The report notes that the Kunming-Montreal Global Biodiversity Framework sets out a target that,
[B]y 2030 at least 30 per cent of terrestrial, inland water, and of coastal and marine areas, especially areas of particular importance for biodiversity and ecosystem functions and services, are effectively conserved and managed through ecologically representative, well-connected and equitably governed systems of protected areas and other effective area-based conservation measures, recognizing indigenous and traditional territories, where applicable, and integrated into wider landscapes, seascapes and the ocean, while ensuring that any sustainable use, where appropriate in such areas, is fully consistent with conservation outcomes, recognizing and respecting the rights of indigenous peoples and local communities including over their traditional territories.
“Human rights and biodiversity conservation therefore are not two separate issues,” Amnesty International writes. “They are two sides of the same coin.”
This is in dramatic contrast to the way the Tanzanian government licensed the whole of Loliondo division and part of Sale division to the Otterlo Business Corporation for elite safari tourism and trophy hunting. The government has now declared the 1,500 km² area part of the Pololeti Game Controlled Area, despite the fact that the land is registered as village land.
The Pan African Lawyers Union has issued a call for the Tanzanian government to reverse the Government Notice declaring the 1,500 km² area of village land as the Pololeti Game Controlled Area.
Amnesty International’s report ends with a series of recommendations. The first three of Amnesty International’s recommendations are to the President of Tanzania, Samia Suluhu Hassan:
Ensure that Tanzanian authorities respect, protect, promote, and fulfil the human rights of everyone and halt the ongoing forced eviction of the affected Maasai community from their ancestral lands in the Loliondo division.

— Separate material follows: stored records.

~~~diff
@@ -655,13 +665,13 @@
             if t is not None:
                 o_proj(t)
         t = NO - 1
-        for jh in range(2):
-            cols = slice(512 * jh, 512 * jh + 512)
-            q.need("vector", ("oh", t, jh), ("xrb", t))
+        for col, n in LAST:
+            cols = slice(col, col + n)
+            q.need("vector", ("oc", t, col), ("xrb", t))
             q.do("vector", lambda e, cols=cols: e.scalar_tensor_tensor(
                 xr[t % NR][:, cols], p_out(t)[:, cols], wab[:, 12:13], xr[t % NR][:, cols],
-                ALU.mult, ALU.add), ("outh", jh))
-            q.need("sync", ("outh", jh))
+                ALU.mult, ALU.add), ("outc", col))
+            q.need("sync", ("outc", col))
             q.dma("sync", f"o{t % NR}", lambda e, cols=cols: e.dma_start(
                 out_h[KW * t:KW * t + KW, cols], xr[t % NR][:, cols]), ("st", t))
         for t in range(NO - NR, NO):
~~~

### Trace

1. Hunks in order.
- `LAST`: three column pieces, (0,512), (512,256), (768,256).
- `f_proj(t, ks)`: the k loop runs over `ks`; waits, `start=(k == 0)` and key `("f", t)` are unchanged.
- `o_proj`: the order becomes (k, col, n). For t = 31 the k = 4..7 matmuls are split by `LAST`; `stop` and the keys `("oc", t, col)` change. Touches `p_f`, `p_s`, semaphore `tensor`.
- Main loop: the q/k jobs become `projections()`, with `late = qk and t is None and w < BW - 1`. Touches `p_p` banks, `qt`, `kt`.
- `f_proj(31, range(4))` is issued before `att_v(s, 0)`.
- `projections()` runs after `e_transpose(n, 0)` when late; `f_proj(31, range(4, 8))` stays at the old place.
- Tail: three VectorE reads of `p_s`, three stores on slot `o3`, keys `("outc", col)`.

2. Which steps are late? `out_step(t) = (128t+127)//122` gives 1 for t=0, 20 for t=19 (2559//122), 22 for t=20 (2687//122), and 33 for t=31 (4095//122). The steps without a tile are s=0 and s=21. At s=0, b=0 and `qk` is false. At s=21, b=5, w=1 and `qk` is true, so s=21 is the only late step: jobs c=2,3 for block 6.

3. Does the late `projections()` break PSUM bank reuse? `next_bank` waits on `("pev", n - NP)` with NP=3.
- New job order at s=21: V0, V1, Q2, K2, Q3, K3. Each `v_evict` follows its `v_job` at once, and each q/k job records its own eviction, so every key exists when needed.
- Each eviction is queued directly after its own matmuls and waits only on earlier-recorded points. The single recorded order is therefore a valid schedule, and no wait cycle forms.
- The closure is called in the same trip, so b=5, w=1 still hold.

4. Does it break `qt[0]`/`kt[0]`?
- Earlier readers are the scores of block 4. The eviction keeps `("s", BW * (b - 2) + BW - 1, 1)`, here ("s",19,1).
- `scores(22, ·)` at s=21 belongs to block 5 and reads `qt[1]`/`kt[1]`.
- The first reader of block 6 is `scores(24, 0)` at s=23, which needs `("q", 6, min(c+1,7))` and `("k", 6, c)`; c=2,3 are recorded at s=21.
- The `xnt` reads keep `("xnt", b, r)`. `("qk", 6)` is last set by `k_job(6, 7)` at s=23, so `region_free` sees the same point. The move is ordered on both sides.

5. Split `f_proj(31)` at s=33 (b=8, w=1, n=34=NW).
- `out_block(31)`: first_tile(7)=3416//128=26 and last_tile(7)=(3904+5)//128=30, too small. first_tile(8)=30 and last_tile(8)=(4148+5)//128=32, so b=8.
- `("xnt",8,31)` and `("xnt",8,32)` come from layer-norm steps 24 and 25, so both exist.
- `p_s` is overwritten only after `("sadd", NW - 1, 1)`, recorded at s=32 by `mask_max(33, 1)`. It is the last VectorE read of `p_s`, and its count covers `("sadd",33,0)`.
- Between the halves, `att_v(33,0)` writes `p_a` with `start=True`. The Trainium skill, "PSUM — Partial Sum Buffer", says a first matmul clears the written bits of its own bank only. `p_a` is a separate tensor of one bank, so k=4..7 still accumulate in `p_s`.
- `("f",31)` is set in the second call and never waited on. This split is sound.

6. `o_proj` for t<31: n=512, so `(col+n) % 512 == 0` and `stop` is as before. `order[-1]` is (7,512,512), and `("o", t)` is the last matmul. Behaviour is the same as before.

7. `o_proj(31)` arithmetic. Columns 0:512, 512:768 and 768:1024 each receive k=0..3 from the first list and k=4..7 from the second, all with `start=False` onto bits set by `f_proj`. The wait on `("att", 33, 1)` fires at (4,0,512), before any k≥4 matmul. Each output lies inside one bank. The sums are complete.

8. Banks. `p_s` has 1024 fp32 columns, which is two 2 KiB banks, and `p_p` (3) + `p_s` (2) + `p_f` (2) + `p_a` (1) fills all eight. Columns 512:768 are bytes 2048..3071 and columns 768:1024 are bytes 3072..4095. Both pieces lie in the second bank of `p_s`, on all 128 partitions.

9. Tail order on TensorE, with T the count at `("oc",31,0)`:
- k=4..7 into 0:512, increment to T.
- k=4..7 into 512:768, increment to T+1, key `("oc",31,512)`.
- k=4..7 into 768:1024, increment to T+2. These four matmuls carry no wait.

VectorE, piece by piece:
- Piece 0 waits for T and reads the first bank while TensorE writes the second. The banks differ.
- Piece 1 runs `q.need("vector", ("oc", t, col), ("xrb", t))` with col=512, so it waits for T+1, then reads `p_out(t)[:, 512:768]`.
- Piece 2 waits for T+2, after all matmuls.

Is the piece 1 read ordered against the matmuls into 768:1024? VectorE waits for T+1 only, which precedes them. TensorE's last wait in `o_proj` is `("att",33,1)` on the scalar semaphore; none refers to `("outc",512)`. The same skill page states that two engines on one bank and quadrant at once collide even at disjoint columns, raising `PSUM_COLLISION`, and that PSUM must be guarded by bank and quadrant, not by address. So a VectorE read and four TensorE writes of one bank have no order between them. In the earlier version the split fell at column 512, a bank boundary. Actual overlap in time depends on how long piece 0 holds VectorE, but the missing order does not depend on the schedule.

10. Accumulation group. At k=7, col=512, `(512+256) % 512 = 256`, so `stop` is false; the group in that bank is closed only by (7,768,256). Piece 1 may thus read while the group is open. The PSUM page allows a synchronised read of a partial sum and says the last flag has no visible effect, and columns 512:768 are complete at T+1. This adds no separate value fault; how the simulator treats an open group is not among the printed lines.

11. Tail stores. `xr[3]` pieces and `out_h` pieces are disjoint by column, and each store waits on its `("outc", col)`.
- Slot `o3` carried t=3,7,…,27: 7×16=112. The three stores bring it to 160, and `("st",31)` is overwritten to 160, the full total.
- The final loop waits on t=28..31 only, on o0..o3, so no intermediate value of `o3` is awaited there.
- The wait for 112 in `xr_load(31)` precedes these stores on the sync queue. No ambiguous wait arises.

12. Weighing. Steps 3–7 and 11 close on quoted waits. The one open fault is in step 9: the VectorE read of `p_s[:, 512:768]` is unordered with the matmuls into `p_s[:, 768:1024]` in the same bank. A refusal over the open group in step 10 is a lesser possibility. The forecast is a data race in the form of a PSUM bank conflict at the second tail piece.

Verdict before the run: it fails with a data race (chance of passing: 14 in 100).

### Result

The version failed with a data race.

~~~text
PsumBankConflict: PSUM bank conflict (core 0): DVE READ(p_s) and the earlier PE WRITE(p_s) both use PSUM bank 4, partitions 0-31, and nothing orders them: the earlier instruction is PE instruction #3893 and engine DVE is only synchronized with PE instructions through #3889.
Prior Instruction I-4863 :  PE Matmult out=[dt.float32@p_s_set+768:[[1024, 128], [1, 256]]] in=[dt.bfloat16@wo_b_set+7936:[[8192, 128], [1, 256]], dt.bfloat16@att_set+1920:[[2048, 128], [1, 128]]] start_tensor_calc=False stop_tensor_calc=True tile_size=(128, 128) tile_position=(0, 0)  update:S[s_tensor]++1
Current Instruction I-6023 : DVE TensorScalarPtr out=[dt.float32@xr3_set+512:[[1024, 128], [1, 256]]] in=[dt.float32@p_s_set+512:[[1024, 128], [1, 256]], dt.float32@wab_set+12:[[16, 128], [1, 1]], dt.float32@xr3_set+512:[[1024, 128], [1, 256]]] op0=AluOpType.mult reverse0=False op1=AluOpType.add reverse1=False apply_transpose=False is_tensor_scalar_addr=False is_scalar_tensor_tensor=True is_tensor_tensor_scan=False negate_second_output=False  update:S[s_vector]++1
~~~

Ensure that Tanzanian authorities recognize the Maasai as an Indigenous people and further recognize their right to their ancestral lands in Loliondo.
Suspend any land acquisition plans in Loliondo and ensure that none proceed unless the Maasai community has given their free, prior, and informed consent in genuine consultations.
This type of forcing people off their land is deja vous: Enclosure Movement all over again. This is prime capitalism at its worst - changing the commons into private spaces. This is like a "Phase-Two" of colonialism.
"The Enclosure Movement was a push in the 18th and 19th centuries to take land that had formerly been owned in common by all members of a village, or at least available to the public for grazing animals and growing food, and change it to privately owned land, usually with walls, fences or hedges around it."
This has always resulted in (a previously unknown form of) poverty and mass-migration of displaced people to cities which provided the industrialists with low-cost labor.
The above Biodiversity wish-list is upper-class BS; the biodiversity lands of their dreams and Indigenous rights are not compatible.
If you really want to help biodiversity, you need to either reduce the population of humans and/or cattle, the two biggest species by weight on Earth - see:
https://www.pnas.org/doi/10.1073/pnas.2301652120
As well, the first best step would be Not One More Sacrifice Zone anywhere on this planet! Earth is NOT a nearby resource planet!